The best way to learn how to appreciate texture is by feeling different types of material, for example, silk and hessian.
In the mouth, textures can be compared by swallowing carrot grated with a course grater and then with a fine grater. It is the same carrot which produces two completely different taste sensations.
Vivaciousness owes itself to the wine’s natural acidity. Alcoholic fermentation followed by malo-lactic fermentation work subtle transformations that guarantee a racy vivacity, whilst shaping the consistency and sharpening the texture of the wine.
This characteristic literally livens up the wine in the mouth. It also brings out the aromatic freshness of any great Burgundian climate.
It is the winegrower’s ability to harvest at the optimum level of physiological maturity and not for convenience, which is the key.
This obviously involves strict monitoring of yields as well as a ruthless sorting of the grapes to strike a perfect balance.
A great “vin de terroir” has length in the mouth. It is not enough for a wine to be tannic and aromatic with a strong taste of wood, as is the case of some “manufactured” wines. The wine’s complexity must also be brought to the fore by its long presence in the mouth. The longer the wine, the longer the aromatic persistency.
One talks of final taste in the mouth, of sap, particularly with white wines. Then we judge the intensity of the wine in the mouth before it fades. However, it is the analysis of this aromatic persistency which is most appreciated by the amateur!
All the 1er and Grands Crus have great aromatic persistency.
Aptitude for ageing
A great “vin de terroir” is made to last and its complexity only falters really after a long ageing process, which varies according to the quality of the vintages.
Exceptional vintages enable wine to keep for a century or longer. In good vintages, life expectancy is less great. In average vintages, it is worth tasting the wines within the first 10 years.
It goes without saying that the most prestigious Grands Crus and 1er Crus have the greatest potential for ageing.

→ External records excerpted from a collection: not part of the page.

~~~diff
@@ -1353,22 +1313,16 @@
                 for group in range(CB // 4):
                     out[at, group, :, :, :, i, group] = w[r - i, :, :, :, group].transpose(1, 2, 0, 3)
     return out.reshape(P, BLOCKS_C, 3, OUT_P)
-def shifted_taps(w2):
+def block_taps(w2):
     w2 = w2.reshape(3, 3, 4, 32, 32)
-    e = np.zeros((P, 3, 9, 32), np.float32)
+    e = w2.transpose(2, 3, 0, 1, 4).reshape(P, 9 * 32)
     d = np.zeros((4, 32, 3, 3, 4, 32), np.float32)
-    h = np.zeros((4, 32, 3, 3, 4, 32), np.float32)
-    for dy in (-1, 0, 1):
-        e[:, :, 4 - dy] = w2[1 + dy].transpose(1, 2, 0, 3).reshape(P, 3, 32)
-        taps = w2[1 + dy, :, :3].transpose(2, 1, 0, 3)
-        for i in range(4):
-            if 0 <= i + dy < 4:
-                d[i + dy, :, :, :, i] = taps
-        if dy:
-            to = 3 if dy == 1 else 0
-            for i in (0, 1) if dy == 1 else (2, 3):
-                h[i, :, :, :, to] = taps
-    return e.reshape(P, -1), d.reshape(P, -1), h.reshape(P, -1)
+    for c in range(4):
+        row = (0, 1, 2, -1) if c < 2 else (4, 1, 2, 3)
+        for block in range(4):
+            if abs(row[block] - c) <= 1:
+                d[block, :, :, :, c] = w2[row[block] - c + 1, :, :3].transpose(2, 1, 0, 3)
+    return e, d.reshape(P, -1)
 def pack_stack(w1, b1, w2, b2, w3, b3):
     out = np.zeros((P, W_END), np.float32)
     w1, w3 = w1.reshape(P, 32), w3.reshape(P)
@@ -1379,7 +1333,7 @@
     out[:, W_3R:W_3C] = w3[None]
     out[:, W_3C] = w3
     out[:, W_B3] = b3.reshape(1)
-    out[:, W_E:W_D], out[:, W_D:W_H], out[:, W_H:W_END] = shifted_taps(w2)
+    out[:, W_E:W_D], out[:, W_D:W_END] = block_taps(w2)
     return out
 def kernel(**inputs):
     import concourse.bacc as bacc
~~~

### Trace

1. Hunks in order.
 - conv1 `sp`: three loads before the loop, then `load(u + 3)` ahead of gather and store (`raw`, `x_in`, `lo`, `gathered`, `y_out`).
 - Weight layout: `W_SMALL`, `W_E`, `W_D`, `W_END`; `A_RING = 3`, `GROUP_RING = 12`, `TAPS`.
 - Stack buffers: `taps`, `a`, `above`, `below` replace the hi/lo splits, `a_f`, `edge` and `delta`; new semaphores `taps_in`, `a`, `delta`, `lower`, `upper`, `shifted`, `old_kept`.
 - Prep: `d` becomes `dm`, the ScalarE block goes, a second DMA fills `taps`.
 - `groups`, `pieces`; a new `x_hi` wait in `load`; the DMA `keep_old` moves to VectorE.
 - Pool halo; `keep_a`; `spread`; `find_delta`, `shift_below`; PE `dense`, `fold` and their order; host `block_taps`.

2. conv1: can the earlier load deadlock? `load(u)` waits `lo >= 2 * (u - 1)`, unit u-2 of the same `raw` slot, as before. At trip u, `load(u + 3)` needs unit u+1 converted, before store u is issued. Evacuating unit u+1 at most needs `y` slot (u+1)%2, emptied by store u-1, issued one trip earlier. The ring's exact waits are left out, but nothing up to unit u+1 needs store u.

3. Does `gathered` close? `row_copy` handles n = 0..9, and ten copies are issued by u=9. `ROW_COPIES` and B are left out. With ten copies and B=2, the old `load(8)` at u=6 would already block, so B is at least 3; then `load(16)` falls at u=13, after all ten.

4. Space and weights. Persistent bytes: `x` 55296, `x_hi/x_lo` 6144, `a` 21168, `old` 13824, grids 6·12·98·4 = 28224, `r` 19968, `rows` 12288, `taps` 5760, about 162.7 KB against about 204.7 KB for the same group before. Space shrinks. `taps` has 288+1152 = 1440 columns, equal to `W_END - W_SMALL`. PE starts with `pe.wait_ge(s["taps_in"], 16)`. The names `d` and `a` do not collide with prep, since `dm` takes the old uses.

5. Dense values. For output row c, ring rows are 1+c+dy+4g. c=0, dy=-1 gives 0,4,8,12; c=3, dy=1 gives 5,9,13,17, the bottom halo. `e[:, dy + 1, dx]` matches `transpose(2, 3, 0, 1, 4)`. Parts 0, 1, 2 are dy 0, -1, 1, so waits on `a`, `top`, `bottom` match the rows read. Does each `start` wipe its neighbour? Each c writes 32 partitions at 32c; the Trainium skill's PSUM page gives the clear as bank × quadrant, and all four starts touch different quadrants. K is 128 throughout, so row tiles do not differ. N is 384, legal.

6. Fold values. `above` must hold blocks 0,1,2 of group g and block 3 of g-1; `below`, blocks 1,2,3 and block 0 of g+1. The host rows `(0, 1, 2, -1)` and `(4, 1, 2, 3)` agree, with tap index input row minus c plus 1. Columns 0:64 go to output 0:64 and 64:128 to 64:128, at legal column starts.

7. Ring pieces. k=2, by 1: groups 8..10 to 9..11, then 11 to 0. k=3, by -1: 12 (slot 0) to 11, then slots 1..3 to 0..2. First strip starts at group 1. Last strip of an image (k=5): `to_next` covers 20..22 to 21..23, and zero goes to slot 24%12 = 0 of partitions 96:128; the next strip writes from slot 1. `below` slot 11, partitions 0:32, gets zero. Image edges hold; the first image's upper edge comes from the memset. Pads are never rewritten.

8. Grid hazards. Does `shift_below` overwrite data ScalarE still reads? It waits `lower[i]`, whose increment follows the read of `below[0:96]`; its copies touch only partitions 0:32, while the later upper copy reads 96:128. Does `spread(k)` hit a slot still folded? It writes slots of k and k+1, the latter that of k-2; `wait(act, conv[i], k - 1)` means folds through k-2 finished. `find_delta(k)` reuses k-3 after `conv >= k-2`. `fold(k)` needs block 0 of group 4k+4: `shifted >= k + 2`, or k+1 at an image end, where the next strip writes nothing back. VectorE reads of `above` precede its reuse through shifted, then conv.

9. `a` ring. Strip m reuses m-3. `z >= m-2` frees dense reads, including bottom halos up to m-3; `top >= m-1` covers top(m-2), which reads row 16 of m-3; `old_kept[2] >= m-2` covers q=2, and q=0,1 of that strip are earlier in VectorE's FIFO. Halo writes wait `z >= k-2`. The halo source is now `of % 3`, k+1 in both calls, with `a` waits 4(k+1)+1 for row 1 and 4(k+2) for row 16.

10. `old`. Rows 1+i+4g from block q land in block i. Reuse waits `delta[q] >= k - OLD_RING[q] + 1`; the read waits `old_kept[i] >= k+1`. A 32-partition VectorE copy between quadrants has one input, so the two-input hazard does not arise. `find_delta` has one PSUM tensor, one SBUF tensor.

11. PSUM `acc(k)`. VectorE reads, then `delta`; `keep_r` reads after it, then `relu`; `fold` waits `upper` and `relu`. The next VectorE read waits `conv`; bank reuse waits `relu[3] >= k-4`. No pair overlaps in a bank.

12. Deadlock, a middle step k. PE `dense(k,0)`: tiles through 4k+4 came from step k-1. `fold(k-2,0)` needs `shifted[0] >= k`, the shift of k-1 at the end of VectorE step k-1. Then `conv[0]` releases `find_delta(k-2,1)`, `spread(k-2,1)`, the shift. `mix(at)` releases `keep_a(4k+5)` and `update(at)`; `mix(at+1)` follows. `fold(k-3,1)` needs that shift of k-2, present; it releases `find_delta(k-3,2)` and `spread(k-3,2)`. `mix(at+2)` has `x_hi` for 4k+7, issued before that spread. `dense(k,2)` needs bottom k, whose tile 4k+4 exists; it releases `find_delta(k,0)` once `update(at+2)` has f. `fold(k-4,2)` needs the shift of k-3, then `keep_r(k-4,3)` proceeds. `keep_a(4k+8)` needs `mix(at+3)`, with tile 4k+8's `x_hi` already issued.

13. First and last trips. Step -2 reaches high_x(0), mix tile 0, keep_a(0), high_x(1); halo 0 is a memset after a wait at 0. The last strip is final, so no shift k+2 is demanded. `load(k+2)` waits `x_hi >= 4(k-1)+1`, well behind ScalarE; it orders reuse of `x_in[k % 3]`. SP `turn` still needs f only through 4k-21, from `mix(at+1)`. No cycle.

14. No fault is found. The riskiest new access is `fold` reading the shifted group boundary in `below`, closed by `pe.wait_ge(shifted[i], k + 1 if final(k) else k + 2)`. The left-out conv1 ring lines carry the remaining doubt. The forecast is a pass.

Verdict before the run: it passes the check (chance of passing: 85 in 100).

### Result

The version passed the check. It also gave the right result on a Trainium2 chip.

* “Vin de terroir” – Wine produced from grapes originating from a particular vineyard, from local soil
It is the terroir that gives a wine its typicty
It is the terroir that imprints the wine with its mark, its typicity. It is the soul of a wine. Even though geological science, combine with biochemistry has proposed several undeniable assertions, luckily, a large part still remains a mystery.
Research aimed at explaining the influence of the subsoil on the sensory qualities of wine has enabled the formulation of several hypotheses on the role of certain chemical elements; manganese, magnesium and, in particular, potassium.
It is thought that calcium and active limestone are essential factors. It has been proposed that the weight, roundness and fullness of a wine depends on limestone, that clay favours the extraordinary and paradoxical alliance of strength and softness, that silica imparts power and strength and that iron develops the intensity of colour…
Contrary to any given ideas, goat cheese has never been the red wines’ ideal companion. Its sour milk goes really well with dry white wine.
The ideal serving temperature no longer has anything to do with the word “room” in an age of well heated homes. For reds, a temperature of 15°C seems ideal. If your dining room is hotter than 20°C, serve the wine slightly cool as the temperature rises very quickly in the glass. For white wines, 10-12°C seems perfect. Do not hesitate to put your bottle in the fridge for a few minutes if the temperature of your cellar is a bit higher.
Of course, the glass in which the wine is served is very important, the golden rule is to always use a glass with a stem so that it may be held without heating up the wine. An elegant shape is always welcome. Be careful of smells from the cupboard, cardboard boxes and dish towels…
It is preferable to choose the wine in advance so that the bottle may remain standing up in your cellar for a few hours, any sediment will settle on its own. It is rarely necessary to decant our wines, except for those vintages which you absolutely want to open before they have reach their prime.